MAJ why are you just copying and pasting other people’s work?

for example, your really long comment above, starting “Dear Simon and Conrad,
The value of the dollar vs the euro is directly related to…”

this is word-for-word copied from elsewhere.

I took a random line and googled it. the line was:
“the US effectively controls the world oil-market as the”

via google I discovered two websites where a long essay has been posted about euros and dollars and oil.
you copied and pasted over 700 words direct from that!

-see http://www.thirdworldtraveler.com/ Iraq/Iraq_dollar_vs_euro.html

the only thing you changed was to insert intros such as “Simon, Conrad – also remember that…” at the beginning of one or two of the paragraphs.

or take your next long comment, starting:
“Dear Conrad,
The other argument put forward by political analysists”

you directly copied and pasted 500 words that appear on this website:
see http://ist-socrates.berkeley.edu/~pdscott/iraq.html

wouldn’t it have been good manners to acknowledge that these words are not your own? and, rather than filling up a thread, to have provided links to these websites instead?

July 11, 2005 @ 11:54 am | Comment

Oops. Caught with your pants down around your ankles, Marky Mark?

July 11, 2005 @ 12:43 pm | Comment

Lisa, that entire scenic route that leads to Muir Woods is some of the most gorgeous scenery in America. And some of those towns in Marin County, like Mill Valley are so gorgeous….

KLS, you are a sleuth. I am getting more and more concerned about MAJ’s comments on more than one level, and you’ve just given me another reason to be pissed about him. This is really a bombshell, and it means we have to wonder how much we read is the real MAJ or simply cut & pastes from his favorite socialist hangouts.

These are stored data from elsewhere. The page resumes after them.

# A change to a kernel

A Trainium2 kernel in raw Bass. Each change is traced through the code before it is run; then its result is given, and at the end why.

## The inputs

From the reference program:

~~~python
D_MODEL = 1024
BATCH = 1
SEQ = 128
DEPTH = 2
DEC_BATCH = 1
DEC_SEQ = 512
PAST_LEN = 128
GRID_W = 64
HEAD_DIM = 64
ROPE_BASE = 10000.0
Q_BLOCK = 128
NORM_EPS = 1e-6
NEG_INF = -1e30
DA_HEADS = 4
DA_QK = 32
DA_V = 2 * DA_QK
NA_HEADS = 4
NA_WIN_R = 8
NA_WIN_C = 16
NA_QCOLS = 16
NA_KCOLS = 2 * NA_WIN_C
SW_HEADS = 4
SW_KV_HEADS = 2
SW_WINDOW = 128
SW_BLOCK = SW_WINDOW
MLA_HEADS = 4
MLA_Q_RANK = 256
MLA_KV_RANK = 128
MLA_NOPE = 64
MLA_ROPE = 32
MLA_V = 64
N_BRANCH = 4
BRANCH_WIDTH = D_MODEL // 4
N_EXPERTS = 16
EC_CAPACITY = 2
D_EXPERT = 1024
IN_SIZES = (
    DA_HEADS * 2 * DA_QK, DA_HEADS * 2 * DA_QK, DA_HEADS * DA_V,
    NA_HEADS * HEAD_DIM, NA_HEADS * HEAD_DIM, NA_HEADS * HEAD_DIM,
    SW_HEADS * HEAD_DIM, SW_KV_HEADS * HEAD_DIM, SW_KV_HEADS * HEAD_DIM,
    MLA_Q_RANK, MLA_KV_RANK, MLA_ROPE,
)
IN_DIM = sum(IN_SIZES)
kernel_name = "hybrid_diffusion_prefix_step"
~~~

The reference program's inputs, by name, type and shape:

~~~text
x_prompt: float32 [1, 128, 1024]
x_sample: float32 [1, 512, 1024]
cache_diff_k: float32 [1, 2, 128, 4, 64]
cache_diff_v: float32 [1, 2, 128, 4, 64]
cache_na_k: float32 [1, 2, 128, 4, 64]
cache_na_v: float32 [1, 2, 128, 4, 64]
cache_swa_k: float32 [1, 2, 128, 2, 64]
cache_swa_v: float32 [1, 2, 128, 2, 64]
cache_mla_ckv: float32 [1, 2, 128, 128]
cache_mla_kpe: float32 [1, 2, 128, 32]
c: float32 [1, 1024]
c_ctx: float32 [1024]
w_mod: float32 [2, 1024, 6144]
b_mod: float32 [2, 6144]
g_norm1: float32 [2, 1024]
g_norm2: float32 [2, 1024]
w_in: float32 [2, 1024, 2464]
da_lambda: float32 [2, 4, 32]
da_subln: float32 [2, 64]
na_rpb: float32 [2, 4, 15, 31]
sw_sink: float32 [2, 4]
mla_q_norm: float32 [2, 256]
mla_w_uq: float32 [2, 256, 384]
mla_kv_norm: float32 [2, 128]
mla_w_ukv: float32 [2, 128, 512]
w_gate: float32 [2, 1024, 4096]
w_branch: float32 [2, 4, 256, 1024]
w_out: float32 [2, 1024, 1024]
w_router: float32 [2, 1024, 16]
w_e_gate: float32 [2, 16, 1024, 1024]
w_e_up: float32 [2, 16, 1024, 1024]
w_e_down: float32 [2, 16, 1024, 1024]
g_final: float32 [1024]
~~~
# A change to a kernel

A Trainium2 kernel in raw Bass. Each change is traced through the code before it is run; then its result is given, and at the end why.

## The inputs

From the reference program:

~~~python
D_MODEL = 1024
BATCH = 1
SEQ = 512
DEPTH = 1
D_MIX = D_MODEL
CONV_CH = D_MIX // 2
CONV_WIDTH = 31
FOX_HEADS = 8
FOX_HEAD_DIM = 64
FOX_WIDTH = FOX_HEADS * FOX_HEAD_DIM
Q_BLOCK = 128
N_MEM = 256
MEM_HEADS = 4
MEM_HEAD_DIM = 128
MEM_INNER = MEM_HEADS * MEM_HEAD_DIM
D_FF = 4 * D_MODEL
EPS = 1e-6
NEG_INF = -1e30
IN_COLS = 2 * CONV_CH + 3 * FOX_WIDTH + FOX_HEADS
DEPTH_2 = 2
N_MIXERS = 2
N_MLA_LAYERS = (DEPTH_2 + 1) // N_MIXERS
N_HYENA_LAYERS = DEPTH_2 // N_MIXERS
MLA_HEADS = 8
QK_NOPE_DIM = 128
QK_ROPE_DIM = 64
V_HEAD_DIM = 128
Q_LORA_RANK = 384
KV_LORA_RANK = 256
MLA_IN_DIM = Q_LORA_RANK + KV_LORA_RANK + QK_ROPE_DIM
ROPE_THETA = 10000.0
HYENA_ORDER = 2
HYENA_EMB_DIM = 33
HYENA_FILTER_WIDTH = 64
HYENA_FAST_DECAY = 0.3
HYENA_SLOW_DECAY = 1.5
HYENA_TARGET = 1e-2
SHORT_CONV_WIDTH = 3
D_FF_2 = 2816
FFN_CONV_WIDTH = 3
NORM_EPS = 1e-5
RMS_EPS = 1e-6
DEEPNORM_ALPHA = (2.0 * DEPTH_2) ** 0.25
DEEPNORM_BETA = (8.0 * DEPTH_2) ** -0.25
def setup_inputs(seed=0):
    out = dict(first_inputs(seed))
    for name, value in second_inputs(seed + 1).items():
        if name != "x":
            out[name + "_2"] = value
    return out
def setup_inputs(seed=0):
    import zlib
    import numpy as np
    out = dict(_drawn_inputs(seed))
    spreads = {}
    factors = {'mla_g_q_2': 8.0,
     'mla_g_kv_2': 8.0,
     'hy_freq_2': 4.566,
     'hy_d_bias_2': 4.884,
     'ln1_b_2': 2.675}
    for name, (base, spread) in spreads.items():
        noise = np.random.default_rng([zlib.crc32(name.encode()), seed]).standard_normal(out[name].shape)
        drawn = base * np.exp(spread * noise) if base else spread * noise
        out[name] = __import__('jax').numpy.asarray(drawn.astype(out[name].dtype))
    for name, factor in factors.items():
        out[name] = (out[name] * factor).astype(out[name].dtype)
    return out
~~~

This thread is one of the most disturbing ever. I refer specifically to the dog meat comments. I refuse to allow really valuable commenters to be chased away by MAJ, who can’t see that sometimes a little sensitivity is called for. I now get more emails complaining about MAJ than I do about any other single topic. I don’t want to ban him, I don’t want to censor his coimments, but at the moment I am inclined to ask him to stop commenting here, simply because these monologues continue to turn my blog into something other than what I want it ot be. And what I want it to be is my choice.

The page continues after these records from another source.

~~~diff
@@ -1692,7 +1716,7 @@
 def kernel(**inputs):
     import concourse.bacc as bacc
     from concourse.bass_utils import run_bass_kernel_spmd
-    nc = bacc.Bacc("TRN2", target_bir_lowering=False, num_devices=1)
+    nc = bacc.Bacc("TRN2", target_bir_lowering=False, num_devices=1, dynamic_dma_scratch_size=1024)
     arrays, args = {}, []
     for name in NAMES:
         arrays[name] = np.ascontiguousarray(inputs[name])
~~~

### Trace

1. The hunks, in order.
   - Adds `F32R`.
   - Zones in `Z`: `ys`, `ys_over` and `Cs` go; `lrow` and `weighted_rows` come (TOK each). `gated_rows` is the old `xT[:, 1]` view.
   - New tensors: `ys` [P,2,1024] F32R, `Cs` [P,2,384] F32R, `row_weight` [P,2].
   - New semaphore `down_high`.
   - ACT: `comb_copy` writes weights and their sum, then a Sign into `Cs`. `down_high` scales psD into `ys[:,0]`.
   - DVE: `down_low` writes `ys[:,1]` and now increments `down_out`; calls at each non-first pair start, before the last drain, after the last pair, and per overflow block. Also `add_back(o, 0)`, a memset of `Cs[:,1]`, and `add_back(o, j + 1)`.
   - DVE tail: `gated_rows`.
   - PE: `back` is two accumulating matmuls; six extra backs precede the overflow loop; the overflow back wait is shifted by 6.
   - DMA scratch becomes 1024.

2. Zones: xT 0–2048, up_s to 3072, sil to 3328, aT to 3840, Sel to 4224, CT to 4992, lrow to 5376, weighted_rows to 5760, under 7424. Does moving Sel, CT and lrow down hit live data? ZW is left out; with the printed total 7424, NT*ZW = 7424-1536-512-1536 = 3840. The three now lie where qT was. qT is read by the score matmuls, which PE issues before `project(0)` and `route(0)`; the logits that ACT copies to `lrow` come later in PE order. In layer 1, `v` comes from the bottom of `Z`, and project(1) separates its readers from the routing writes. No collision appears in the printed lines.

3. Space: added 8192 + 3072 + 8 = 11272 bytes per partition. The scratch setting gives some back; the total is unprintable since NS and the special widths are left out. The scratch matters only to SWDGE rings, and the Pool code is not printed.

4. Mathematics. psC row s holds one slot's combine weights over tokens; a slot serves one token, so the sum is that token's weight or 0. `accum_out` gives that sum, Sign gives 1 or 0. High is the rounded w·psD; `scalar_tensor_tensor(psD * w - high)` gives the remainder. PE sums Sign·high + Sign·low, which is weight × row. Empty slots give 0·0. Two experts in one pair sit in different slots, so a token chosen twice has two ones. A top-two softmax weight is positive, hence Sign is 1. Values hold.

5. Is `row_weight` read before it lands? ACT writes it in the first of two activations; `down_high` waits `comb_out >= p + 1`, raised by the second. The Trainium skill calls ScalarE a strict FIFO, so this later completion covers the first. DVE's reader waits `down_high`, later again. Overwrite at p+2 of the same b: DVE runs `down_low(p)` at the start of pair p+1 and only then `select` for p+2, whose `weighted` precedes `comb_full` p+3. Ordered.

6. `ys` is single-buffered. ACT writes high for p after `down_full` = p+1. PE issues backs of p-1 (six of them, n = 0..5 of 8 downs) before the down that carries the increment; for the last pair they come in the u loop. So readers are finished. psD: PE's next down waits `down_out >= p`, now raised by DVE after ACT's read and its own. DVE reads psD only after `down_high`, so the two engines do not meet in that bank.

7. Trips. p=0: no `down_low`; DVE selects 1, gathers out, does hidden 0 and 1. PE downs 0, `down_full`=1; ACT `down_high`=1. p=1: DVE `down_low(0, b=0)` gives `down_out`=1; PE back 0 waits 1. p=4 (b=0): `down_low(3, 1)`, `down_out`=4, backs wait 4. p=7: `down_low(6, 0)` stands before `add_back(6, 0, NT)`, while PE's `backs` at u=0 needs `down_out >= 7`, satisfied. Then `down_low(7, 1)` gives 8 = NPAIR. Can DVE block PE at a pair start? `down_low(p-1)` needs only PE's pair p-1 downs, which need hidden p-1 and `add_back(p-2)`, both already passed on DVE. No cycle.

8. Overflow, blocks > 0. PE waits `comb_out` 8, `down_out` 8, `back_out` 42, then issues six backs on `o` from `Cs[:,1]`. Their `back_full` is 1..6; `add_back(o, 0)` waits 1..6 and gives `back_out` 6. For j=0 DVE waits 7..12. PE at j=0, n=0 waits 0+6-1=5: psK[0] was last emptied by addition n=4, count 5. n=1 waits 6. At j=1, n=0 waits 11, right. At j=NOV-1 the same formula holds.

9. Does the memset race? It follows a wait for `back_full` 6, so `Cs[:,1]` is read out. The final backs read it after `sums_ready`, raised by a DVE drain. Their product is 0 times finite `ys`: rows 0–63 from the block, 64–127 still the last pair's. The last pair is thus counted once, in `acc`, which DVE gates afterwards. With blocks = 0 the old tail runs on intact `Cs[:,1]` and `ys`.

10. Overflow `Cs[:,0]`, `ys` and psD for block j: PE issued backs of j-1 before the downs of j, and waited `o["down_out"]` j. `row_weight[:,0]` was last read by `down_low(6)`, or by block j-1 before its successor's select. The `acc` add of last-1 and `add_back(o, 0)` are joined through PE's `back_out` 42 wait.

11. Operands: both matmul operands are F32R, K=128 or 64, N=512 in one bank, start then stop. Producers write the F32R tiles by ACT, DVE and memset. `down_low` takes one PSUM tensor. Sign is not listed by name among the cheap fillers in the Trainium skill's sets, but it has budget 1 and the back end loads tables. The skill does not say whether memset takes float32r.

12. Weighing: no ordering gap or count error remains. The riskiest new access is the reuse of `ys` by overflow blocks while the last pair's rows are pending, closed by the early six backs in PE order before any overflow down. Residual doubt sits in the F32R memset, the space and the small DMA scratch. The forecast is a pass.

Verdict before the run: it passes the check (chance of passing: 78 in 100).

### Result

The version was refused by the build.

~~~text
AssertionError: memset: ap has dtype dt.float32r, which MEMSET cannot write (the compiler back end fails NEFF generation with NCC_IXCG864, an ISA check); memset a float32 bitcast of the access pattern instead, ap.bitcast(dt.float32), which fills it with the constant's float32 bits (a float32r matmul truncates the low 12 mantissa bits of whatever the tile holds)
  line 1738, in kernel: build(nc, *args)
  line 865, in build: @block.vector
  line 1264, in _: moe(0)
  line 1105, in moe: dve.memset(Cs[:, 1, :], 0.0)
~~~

I like Mark and I want to meet him when I get to China. I just dislike the games (eg, pasting other people’s words and passing them off as his own) and I dislike the animosity his comments are creating.

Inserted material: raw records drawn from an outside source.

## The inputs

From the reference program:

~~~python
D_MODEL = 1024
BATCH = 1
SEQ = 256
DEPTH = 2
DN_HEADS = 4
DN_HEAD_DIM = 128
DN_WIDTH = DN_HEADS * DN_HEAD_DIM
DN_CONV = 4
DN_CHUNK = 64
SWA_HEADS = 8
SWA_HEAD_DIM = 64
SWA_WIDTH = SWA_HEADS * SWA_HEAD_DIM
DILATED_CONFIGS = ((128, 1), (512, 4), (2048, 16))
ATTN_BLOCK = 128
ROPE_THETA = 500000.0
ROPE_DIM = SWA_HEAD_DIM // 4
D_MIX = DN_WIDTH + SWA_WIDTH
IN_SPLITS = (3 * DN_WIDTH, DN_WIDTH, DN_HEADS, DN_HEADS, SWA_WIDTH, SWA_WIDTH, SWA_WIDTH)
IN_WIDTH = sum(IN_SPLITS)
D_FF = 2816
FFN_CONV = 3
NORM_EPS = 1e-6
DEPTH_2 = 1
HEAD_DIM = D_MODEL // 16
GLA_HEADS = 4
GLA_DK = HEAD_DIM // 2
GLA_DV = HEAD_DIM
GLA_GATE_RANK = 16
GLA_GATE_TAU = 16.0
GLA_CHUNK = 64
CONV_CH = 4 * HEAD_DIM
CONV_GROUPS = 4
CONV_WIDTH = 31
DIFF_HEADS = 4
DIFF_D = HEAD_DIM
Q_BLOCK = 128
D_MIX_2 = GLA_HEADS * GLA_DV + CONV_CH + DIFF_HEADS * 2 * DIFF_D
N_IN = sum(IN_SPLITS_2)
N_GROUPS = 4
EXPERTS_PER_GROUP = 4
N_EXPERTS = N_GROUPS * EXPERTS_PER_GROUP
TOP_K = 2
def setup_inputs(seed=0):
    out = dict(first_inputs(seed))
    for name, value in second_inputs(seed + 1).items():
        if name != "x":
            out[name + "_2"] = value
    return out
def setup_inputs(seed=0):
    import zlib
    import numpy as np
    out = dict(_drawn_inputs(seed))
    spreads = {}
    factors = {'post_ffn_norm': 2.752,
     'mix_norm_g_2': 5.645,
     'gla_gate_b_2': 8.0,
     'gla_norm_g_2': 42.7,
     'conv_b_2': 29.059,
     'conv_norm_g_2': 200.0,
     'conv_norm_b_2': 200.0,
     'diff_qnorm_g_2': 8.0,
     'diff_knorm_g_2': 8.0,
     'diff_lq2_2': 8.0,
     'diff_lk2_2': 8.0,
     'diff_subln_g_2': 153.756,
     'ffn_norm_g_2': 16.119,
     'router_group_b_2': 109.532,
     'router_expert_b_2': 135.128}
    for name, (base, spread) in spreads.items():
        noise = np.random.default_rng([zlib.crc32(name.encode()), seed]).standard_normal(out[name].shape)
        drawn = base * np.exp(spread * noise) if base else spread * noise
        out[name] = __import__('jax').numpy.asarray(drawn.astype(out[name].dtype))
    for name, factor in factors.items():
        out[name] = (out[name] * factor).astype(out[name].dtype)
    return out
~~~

July 11, 2005 @ 1:17 pm | Comment

by the way, people were mentioning trolls earlier. have you seen the recent comments in Jing’s site?
some excellent wierdo stuff there — God knows where some of these guys are coming from.

July 11, 2005 @ 4:09 pm | Comment

KLS, they are hitting a bunch of China related blogs – I had one of them too. Same language and weird rhetoric.

July 11, 2005 @ 5:01 pm | Comment

Let’s migrate northwards to the new thread.